The all-sky maps of the dust parameters, T_obs, β_obs, and τ₃₅₃, and of their fractional uncertainties are presented in Figs. 9 and 10, respectively. The precision of the three parameters is of the order of a few percent on most of the sky. The uncertainties shown here are based on the statistical ones returned by the χ² minimization fit assuming that the model is a good representation of the data. For β_obs the uncertainty is from the 30′ fit. For T_obs we added quadratically the fractional uncertainties from the 30′ and 5′ fits to include the covariance between T_obs and β_obs, whence $\mathit{\delta }{\mathit{T}}_{\mathrm{obs}}\mathrm{=}{\mathit{T}}_{\mathrm{obs}}\hspace{0.17em}\sqrt{{\left(\frac{\mathit{\delta }{\mathit{T}}_{\mathrm{obs}\mathit{,}\mathrm{30}}}{{\mathit{T}}_{\mathrm{obs}\mathit{,}\mathrm{30}}}\right)}^{\mathrm{2}}\mathrm{+}{\left(\frac{\mathit{\delta }{\mathit{T}}_{\mathrm{obs}\mathit{,}\mathrm{5}}}{{\mathit{T}}_{\mathrm{obs}\mathit{,}\mathrm{5}}}\right)}^{\mathrm{2}}}\hspace{0.17em}\mathit{,}$(7)where the subscripts 5 and 30 refer to the parameter or uncertainty maps obtained at 5′ and 30′, respectively. Similarly, the uncertainty of τ₃₅₃ is from the quadratic sum of the fractional uncertainties of ${\mathit{I}}_{\mathrm{353}}^{\mathrm{m}}$ and B₃₅₃(T_obs) where ${\mathit{I}}_{\mathrm{353}}^{\mathrm{m}}$ is the reconstructed model of the emission at 353 GHz. To estimate the uncertainty of B₃₅₃(T_obs), we simply computed max | B₃₅₃(T_obs ± δT_obs) − B₃₅₃(T_obs) |.

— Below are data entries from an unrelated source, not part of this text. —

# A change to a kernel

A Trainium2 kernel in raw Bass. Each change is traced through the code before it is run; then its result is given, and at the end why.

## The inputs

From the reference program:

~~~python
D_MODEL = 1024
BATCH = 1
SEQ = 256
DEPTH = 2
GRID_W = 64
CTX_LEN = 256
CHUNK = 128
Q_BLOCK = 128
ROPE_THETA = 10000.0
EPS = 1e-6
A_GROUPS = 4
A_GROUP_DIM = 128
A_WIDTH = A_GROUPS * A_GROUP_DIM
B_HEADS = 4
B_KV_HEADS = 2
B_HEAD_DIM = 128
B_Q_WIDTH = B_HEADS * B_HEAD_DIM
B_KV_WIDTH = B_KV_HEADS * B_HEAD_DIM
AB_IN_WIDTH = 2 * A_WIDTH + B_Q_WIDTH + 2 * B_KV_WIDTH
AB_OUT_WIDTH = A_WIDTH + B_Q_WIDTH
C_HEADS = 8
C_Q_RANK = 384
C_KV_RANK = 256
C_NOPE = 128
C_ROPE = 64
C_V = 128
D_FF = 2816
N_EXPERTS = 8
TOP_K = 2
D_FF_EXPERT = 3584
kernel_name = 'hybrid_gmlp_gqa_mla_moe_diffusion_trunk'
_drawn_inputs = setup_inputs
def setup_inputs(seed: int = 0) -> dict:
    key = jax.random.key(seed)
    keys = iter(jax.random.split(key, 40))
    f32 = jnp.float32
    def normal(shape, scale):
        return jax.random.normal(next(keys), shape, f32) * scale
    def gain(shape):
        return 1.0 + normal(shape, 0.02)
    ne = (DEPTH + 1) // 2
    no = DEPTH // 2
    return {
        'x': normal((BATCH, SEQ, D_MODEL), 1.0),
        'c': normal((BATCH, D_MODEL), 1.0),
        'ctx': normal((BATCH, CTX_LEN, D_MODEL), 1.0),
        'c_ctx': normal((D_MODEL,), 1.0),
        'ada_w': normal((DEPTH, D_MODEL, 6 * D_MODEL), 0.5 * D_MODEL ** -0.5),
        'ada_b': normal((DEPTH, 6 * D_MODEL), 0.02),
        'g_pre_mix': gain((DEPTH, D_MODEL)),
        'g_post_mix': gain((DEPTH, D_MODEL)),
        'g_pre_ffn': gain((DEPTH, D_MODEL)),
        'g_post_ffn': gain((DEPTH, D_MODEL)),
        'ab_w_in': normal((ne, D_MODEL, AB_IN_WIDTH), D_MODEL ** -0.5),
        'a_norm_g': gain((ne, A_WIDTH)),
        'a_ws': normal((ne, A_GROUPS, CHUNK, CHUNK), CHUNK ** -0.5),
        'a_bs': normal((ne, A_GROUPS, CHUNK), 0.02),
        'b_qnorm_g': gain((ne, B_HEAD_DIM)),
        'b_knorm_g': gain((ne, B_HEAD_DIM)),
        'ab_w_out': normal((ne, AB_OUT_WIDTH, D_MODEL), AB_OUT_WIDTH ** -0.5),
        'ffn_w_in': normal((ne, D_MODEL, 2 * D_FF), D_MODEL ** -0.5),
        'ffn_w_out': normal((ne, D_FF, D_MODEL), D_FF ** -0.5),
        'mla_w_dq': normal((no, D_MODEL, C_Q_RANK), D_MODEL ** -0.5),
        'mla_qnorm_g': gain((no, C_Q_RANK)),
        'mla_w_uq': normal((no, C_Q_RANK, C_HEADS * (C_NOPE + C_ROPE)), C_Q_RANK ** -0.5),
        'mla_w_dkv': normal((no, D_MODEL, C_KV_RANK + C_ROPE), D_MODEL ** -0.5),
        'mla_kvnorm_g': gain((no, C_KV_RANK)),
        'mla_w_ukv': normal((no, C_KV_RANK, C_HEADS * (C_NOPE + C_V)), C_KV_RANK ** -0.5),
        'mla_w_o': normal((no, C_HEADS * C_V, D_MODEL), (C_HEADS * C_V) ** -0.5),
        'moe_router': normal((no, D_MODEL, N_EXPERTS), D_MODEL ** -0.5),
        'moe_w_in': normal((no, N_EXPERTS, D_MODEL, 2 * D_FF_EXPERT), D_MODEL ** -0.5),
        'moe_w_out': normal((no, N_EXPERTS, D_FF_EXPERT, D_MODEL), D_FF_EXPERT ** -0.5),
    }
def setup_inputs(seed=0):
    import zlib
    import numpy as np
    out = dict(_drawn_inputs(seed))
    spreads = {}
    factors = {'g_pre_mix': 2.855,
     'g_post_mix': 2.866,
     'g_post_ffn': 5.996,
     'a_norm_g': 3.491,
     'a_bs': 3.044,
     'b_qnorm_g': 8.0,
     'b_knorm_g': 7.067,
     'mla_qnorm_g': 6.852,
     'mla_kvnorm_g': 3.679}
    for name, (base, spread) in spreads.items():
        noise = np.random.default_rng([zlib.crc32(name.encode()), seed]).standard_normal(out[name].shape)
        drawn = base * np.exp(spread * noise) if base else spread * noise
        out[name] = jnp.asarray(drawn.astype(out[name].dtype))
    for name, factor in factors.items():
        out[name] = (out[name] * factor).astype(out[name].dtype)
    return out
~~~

The three uncertainty maps have a similar spatial structure. In general the fractional uncertainties are higher in the most diffuse areas of the sky (where the noise and the CIBA have a more important contribution) and in the inner Galaxy region. Striping patterns are visible, especially in the T_obs uncertainty map; these are likely to be coming from the IRAS data. The uncertainty of T_obs is of the order of 1–3% in bright areas, with a noticeable increase in the inner Galaxy and rising to 5–8% in the most diffuse areas of the sky. The same general trend is seen for τ₃₅₃ but with higher values: 2–5% in bright areas and up to 10% in diffuse areas. The uncertainty of β_obs, based on analysis at 30′ resolution, has a slightly different spatial structure. It is typically of 3–4% with a smaller decrease in bright areas and a noticeable increase in the inner Galaxy to 6–8%.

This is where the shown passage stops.